Recorded information
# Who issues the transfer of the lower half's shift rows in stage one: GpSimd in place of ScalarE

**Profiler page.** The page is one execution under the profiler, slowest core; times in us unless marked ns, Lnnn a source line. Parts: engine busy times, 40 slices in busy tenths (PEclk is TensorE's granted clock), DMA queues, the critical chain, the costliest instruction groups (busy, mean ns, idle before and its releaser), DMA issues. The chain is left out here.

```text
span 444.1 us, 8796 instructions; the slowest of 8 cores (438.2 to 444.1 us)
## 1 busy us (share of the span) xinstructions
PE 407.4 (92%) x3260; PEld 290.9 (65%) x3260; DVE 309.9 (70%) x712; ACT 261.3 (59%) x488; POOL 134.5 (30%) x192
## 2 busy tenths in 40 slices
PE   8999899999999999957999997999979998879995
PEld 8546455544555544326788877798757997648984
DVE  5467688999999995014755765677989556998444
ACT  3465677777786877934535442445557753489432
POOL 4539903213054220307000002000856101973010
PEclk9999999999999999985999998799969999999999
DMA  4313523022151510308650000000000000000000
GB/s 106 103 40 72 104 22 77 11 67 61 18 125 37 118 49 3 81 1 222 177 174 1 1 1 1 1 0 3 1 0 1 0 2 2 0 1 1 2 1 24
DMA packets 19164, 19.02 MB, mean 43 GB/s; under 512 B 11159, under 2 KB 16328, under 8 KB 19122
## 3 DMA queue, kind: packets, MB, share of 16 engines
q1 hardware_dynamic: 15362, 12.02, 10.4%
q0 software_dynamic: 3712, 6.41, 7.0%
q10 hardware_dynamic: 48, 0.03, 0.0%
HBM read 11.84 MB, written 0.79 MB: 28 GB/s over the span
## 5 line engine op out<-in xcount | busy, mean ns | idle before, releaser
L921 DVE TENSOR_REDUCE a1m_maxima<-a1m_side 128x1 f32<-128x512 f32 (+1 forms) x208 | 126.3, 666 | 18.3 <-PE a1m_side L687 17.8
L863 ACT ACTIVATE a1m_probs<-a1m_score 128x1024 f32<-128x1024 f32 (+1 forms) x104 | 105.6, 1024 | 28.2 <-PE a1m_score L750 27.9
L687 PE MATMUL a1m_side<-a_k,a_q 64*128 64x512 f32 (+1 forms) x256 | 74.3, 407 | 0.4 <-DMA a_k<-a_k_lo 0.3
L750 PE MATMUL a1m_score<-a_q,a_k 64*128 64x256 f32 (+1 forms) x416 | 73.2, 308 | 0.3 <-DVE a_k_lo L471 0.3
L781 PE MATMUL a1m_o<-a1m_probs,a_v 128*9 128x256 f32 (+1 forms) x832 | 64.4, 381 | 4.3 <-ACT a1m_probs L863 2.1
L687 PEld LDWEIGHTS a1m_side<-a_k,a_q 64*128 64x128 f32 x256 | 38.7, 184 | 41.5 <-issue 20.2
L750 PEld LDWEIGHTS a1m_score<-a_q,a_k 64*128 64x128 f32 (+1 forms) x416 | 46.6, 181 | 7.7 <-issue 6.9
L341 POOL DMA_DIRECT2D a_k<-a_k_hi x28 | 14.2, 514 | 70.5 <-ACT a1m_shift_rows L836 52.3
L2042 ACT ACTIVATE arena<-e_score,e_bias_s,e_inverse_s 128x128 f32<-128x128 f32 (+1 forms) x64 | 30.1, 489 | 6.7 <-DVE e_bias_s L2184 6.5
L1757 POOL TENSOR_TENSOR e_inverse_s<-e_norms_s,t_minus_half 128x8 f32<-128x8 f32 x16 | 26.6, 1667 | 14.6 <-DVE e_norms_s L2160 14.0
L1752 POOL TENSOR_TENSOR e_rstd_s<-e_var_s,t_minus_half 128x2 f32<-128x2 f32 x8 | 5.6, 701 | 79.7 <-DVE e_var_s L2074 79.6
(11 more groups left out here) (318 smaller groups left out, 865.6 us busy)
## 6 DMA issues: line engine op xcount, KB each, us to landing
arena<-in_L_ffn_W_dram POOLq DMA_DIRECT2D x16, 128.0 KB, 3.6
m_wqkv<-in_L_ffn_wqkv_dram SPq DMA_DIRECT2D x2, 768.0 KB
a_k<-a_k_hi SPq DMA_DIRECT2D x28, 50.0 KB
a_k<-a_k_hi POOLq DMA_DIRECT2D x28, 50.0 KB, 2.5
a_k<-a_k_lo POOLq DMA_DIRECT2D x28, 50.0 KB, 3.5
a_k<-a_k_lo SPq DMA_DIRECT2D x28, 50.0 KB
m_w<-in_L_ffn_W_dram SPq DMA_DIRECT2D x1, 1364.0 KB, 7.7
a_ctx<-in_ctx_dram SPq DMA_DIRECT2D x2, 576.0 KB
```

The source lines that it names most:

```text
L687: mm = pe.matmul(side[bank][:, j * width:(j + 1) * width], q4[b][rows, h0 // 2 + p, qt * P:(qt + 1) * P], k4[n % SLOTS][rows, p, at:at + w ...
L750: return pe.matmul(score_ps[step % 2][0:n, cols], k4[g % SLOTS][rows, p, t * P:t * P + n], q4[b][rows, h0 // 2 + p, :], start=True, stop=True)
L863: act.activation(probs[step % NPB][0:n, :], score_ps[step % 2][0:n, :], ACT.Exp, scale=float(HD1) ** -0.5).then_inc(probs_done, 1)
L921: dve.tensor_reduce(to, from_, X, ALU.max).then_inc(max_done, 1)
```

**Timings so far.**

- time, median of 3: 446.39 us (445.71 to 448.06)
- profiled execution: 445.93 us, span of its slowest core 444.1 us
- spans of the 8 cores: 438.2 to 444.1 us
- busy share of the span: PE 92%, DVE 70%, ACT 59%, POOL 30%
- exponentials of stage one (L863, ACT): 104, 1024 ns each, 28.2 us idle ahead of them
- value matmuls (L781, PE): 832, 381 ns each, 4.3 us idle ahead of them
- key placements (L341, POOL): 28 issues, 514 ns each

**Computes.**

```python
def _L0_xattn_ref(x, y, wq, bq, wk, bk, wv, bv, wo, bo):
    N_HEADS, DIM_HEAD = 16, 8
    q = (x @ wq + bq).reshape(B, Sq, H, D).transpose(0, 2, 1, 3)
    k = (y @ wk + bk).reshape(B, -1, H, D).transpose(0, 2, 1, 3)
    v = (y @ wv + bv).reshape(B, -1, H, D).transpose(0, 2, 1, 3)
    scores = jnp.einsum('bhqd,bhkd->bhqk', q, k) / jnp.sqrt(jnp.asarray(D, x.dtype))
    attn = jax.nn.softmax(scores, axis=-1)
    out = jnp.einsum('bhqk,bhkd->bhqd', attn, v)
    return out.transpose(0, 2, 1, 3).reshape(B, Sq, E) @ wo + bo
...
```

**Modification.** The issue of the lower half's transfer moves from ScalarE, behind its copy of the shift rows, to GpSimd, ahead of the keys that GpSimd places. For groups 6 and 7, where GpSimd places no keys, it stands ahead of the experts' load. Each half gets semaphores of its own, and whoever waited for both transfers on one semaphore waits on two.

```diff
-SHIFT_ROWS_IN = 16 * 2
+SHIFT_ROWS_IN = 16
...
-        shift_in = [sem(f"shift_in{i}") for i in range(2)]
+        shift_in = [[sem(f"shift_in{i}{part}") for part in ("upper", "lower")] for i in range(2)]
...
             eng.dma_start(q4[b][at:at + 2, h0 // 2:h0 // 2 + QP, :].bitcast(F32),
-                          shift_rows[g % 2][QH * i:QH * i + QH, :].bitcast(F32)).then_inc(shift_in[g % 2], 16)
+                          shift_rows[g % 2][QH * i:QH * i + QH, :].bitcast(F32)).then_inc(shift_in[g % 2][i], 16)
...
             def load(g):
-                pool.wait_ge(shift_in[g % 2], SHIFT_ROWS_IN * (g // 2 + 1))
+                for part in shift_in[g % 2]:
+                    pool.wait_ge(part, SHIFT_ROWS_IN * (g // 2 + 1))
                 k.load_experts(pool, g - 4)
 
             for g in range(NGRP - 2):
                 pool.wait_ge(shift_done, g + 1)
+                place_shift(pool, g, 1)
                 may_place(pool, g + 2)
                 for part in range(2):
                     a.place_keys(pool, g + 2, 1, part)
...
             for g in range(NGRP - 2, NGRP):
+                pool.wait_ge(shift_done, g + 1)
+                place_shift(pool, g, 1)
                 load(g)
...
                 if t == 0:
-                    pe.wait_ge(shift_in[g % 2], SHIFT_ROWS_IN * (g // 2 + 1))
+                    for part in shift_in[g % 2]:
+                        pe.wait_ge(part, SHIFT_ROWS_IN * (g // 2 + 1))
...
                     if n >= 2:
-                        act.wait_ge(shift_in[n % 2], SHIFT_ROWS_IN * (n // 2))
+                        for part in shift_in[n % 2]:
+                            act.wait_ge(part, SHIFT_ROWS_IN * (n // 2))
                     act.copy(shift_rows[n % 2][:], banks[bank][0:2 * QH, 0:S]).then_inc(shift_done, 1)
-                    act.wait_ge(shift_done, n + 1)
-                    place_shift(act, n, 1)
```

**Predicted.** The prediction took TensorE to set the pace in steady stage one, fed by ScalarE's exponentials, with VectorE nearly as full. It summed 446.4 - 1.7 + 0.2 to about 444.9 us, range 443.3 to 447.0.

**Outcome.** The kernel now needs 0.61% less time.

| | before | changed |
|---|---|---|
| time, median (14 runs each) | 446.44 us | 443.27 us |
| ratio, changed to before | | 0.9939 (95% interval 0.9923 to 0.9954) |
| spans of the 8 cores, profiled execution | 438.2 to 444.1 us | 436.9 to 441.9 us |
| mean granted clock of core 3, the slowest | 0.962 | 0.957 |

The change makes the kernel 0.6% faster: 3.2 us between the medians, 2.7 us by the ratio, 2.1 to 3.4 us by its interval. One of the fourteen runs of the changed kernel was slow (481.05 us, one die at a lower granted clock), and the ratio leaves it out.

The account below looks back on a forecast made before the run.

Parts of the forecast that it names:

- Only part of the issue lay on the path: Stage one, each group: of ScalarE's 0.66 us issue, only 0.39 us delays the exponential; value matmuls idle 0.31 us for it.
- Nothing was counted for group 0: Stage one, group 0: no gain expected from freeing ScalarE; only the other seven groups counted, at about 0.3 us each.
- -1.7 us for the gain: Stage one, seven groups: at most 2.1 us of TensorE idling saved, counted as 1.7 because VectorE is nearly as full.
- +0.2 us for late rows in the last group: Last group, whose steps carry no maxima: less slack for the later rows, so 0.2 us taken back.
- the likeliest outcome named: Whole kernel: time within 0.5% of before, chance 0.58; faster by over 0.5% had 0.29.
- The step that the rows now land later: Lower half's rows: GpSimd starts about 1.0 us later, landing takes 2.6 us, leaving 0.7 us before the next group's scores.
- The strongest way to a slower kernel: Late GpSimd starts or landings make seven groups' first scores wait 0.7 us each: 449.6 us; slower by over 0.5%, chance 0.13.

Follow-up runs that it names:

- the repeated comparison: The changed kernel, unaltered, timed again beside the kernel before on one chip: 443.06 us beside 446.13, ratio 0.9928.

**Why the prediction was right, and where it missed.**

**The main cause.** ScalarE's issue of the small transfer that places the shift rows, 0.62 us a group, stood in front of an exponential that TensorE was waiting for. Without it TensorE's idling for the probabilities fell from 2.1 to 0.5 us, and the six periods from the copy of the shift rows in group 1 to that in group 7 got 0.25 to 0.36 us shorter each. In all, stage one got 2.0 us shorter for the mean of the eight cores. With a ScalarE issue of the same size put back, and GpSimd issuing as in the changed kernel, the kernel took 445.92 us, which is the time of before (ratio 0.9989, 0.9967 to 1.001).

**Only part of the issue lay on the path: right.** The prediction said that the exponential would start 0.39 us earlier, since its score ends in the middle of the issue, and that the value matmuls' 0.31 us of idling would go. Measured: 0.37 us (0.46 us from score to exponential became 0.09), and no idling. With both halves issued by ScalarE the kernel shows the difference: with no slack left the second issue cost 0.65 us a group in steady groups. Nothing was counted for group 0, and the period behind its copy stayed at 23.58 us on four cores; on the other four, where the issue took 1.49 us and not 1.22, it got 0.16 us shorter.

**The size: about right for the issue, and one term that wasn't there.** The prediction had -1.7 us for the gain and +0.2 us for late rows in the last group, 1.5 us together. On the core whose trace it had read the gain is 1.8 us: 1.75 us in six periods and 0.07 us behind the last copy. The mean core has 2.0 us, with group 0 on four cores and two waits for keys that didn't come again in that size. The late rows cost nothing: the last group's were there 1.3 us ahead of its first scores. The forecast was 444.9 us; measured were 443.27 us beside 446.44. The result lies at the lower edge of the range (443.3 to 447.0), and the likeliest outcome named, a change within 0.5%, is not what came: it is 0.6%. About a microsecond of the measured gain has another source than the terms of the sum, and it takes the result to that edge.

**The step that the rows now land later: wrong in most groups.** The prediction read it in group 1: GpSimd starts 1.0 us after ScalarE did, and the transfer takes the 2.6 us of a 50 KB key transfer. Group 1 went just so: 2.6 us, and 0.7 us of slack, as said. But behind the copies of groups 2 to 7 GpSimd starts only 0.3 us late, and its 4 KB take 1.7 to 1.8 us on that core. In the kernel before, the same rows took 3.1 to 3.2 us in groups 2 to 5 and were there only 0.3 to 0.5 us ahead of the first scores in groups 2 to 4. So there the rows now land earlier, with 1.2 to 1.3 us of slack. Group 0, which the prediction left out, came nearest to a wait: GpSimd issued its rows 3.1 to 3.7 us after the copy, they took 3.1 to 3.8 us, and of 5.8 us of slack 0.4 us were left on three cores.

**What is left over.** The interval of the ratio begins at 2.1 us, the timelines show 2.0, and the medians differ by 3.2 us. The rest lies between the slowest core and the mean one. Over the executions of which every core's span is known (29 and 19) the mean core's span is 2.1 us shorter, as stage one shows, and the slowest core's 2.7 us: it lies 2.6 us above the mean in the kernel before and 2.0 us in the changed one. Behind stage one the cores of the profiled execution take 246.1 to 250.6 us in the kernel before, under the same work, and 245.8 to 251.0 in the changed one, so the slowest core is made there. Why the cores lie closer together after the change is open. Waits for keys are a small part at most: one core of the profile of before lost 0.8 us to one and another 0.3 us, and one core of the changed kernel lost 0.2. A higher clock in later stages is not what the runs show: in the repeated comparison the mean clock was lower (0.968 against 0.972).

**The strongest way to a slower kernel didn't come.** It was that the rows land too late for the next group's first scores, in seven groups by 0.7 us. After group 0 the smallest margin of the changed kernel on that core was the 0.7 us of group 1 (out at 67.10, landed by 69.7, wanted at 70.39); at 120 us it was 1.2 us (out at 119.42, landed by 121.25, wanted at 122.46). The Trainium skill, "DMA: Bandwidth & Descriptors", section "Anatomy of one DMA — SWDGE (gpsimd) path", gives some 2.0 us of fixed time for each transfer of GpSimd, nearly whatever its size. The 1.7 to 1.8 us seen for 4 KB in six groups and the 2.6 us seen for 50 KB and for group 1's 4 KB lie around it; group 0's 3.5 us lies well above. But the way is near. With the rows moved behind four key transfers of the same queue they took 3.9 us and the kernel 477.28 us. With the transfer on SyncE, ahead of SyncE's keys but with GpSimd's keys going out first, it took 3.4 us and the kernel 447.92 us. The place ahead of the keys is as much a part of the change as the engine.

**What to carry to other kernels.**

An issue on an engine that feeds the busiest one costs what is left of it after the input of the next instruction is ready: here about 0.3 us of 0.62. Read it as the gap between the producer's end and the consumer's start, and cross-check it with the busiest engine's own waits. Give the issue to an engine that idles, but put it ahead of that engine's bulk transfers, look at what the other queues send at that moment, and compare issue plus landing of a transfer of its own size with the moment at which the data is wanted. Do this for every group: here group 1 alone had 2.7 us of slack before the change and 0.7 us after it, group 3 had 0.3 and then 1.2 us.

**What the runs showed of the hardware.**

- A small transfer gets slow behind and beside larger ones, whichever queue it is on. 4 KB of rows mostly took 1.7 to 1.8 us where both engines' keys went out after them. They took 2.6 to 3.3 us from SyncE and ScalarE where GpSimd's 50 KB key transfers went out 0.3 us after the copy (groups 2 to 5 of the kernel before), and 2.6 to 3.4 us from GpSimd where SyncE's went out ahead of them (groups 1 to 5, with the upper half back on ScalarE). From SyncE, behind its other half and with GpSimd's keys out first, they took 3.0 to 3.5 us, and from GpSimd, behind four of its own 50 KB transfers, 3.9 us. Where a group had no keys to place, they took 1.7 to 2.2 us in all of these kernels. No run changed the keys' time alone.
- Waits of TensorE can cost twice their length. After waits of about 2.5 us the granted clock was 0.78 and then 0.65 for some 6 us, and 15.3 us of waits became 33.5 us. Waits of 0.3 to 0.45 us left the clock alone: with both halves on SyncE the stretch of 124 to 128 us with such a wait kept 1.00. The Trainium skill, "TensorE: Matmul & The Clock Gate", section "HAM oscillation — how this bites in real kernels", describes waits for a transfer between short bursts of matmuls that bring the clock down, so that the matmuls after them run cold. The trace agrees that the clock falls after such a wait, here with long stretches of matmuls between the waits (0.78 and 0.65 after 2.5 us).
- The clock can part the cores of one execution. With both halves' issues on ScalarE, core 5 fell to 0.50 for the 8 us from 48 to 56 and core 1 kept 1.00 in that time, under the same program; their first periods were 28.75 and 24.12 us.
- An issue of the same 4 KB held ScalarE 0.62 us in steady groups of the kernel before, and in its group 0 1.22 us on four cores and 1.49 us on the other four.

Assignment
Only lines holding the word "arena" are wanted here; copy each from the listing.

Completed exercise
L2042 ACT ACTIVATE arena<-e_score,e_bias_s,e_inverse_s 128x128 f32<-128x128 f32 (+1 forms) x64 | 30.1, 489 | 6.7 <-DVE e_bias_s L2184 6.5
arena<-in_L_ffn_W_dram POOLq DMA_DIRECT2D x16, 128.0 KB, 3.6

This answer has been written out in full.